No, nothing really wrong, but also nothing drawing me in. Needs more voice maybe.

foxfyre said...

No. Lacks voice. If the character were in the cavern, or cared about what was happening there, I'd expect to see that emotion reflected here.

Kelsey (Dominique) Ridge said...

No. Although I think I see what you're getting at, when there are no characters to worry about, I don't care what's happening with the tunnel.

Petre Pan said...

Yes, but it depends heavily on the next sentence. The quaking interests me, and I often like omniscient narrator beginnings. However, I'd need a really good 'feeling' sentence for the next one.

Anonymous said...

No, awkward

Shiela Calderón Blankemeier said...

Yes. Danger, specific timeline. I'm there.

jedlight said...

Yes, although it's obviously a set up and doesn't give much information, it has enough to make me read the next sentence. The voice is good and strong.

sbibb said...

No. While I now have some idea of what's going on, it doesn't really catch my attention. It could be because I don't know if this is good or bad for the main character.

Mary Holm said...

No. No hint of who is experiencing the rumbling and why the number of rumbles matters.

Robin Weeks said...

No--try adding an "and" at the end, then showing how a character reacts to the rumbling. Right now, I don't feel scared for anyone.

Stacy McKitrick said...

No. Maybe if there were people in the cave, I might care to read more.

Abbe Hoggan said...

No. I'd like a sense of the p.o.v. character -- who is experiencing the rumbling and how does he or she feel about it?

Jo Antareau said...

Yes - but only a weak endorsement here. Get into some internalisation and action in the next few lines and you might save it.

Jenn said...

No. Needs emotional reaction to rumbling.

Heather said...

No.

I'd rather start with character and frame this information with the MC's reaction.

AnnieB said...

No. I feel dumped in the middle of action. Don't where I am or who's there that I should care about.

Robb said...

Yes, but needs more impact. Unless the next lines introduce a strong and memorable MC.

Danielle La Paglia said...

No. I want to feel how this affects the MC. Does it knock him/her off her feet? Is he/she inside the cavern? Outside? There's not enough here to attach to.

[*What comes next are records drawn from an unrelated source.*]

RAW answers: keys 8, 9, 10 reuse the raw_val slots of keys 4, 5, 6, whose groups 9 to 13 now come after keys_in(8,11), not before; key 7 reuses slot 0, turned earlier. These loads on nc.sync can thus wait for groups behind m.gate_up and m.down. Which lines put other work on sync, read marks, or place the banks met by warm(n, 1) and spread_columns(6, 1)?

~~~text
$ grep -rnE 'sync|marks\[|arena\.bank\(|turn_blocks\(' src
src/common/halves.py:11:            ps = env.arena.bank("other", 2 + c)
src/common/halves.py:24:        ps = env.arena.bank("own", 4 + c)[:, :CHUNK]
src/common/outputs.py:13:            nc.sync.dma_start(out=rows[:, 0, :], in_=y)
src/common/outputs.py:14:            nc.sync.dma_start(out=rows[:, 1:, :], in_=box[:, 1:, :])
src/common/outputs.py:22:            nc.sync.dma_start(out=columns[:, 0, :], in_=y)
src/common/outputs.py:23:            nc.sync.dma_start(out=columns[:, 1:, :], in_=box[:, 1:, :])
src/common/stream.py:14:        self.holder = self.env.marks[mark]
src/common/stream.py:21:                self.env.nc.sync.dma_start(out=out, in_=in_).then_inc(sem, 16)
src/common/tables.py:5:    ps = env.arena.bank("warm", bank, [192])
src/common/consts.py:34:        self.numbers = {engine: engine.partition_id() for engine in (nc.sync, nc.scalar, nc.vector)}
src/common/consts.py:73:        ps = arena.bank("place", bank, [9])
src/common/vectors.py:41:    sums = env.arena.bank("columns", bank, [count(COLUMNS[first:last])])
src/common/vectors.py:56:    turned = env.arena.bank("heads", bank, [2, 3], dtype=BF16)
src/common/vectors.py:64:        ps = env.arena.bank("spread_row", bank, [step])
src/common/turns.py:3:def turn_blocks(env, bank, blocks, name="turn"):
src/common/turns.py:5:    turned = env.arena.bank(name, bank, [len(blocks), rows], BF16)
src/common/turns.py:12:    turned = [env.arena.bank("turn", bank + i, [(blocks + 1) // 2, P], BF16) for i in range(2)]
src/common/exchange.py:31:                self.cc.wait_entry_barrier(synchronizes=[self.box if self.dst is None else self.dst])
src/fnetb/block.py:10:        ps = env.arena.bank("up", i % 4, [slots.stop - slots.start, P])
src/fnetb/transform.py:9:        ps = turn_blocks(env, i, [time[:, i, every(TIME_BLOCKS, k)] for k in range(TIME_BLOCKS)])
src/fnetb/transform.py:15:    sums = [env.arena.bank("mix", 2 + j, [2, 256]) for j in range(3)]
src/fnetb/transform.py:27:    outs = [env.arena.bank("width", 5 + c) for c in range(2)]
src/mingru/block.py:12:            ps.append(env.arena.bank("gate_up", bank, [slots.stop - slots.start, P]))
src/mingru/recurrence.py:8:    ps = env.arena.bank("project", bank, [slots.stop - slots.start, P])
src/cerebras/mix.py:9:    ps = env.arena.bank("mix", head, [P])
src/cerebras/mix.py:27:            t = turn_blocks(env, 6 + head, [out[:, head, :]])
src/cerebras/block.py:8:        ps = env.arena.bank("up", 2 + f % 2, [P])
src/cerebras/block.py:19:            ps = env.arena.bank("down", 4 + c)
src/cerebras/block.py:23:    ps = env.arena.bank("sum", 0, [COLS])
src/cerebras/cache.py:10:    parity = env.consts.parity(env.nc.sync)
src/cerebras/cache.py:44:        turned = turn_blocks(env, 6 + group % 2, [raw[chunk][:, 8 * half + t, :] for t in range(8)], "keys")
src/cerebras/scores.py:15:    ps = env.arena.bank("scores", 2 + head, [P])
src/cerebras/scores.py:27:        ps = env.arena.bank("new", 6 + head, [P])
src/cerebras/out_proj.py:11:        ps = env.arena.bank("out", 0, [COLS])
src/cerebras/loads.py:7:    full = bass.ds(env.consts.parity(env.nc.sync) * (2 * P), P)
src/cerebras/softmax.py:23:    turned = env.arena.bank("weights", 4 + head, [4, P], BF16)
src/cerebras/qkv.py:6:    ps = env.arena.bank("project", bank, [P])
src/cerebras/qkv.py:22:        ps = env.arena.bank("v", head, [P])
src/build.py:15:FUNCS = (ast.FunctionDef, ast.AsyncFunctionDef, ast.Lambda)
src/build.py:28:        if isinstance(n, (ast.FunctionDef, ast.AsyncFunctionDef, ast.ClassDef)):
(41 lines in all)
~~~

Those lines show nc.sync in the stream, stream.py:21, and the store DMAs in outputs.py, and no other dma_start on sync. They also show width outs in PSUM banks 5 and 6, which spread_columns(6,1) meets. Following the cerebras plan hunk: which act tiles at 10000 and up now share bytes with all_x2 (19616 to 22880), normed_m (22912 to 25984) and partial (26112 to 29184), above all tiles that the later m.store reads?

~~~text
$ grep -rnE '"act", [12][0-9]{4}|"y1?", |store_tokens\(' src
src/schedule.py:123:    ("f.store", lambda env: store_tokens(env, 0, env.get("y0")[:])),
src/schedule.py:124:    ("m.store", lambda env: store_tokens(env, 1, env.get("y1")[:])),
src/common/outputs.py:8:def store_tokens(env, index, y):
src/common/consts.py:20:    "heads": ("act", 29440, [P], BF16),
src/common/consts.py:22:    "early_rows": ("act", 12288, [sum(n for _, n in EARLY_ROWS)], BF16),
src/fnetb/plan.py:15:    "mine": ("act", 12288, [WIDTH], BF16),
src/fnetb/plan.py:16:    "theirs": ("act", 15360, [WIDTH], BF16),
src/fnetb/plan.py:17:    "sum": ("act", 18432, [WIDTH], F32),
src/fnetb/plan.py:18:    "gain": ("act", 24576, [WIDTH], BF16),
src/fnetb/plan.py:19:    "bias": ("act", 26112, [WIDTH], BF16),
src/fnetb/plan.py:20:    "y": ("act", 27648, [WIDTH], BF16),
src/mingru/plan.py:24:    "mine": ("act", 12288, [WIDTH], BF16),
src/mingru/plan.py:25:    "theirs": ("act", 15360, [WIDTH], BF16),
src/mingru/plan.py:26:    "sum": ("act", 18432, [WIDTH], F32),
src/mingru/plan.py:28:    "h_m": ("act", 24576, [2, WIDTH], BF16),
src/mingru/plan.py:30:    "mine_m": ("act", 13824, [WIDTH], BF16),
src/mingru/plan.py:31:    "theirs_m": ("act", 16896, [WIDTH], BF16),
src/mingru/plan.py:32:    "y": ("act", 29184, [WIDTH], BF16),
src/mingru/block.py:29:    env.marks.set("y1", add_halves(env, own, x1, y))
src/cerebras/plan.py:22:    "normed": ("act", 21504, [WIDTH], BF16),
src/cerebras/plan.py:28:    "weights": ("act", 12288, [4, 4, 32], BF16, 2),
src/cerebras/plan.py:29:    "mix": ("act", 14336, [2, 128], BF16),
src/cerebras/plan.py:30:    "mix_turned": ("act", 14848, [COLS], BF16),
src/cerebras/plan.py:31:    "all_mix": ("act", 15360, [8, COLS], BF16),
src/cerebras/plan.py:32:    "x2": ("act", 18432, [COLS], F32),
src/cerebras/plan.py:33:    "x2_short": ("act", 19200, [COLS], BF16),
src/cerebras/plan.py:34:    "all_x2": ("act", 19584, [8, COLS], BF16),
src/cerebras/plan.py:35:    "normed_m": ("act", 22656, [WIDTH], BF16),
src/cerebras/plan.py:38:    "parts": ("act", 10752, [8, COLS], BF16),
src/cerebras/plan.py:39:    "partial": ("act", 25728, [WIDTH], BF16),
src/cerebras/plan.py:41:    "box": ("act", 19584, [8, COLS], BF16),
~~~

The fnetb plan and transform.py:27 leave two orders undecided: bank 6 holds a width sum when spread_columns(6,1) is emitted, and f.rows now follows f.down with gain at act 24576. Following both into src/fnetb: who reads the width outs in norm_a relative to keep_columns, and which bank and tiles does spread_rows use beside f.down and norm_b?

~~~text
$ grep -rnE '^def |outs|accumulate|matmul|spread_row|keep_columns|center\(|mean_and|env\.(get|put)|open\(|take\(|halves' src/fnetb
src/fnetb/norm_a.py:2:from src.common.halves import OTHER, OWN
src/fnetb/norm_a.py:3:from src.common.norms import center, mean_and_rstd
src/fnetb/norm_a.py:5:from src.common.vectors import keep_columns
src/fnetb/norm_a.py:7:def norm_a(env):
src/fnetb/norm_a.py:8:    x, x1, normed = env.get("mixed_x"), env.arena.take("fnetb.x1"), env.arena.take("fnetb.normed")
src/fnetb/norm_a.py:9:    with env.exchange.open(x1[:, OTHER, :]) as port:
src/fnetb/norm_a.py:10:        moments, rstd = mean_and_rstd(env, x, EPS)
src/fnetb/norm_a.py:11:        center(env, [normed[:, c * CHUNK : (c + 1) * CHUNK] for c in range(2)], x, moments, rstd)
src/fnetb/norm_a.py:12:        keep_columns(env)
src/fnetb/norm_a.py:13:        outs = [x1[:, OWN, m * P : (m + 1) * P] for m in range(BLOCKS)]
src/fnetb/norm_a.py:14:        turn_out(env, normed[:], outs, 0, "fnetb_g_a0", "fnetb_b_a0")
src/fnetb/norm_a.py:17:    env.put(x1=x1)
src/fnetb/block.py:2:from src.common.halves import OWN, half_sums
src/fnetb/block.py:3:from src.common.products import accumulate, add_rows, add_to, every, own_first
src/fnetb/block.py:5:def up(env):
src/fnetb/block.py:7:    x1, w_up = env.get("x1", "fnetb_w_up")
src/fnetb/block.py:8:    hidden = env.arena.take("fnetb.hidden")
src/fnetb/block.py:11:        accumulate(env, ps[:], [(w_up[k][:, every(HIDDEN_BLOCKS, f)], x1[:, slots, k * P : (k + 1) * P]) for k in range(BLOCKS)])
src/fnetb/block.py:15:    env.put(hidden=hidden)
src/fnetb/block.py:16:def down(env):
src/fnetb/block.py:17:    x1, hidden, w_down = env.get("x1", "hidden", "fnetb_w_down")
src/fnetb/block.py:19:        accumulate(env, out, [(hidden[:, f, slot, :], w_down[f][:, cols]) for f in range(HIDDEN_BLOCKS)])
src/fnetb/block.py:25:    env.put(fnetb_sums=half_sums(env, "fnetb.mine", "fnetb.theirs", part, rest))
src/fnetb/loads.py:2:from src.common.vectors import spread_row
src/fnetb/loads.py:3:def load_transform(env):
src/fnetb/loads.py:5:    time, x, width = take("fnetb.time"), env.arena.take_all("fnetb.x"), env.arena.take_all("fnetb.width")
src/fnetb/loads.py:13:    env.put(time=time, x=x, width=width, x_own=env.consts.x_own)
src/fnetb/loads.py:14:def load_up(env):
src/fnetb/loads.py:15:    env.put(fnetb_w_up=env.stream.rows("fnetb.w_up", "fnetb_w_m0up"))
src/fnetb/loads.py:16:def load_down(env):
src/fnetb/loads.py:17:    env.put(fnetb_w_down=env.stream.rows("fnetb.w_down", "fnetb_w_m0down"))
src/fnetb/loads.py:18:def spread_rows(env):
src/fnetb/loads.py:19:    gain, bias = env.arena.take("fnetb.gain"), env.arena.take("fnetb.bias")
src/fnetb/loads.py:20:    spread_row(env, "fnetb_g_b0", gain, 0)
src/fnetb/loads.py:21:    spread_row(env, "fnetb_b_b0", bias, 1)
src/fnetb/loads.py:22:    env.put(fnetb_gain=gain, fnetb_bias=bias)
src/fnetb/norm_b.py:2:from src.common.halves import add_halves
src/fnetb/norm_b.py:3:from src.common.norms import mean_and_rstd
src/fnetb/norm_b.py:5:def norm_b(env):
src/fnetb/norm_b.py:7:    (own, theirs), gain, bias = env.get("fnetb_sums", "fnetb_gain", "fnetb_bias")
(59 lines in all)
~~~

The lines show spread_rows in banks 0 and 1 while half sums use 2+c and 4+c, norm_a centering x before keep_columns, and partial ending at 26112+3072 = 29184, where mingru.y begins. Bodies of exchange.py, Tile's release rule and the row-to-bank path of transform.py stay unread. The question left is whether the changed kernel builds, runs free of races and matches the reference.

The Savannah Writers Group said...

YES. I'm kind of hooked. I feel like I'm there. I'm in a cavern and it is rumbling. I want to know why. I'm curious and a little scared.

Tori Schindler said...

Yes. It's vague but indicates imminent action, possibly danger.

Barbara said...

Yes. Something is happening, and bigger things may come of it.

Aightball said...

No. This happens a lot in stories and I'm not intrigued.

Britney Gulbrandsen said...

No. I'm just confused.

The Dieselpunkette said...

No - no character to latch onto.

Dale Ibitz said...

No. Is the cavern hungry (all I can think of is a rumbling tummy!)

Jess Crockett said...

Yes, assuming there's some decent action to follow. Rumbling cavern promises this.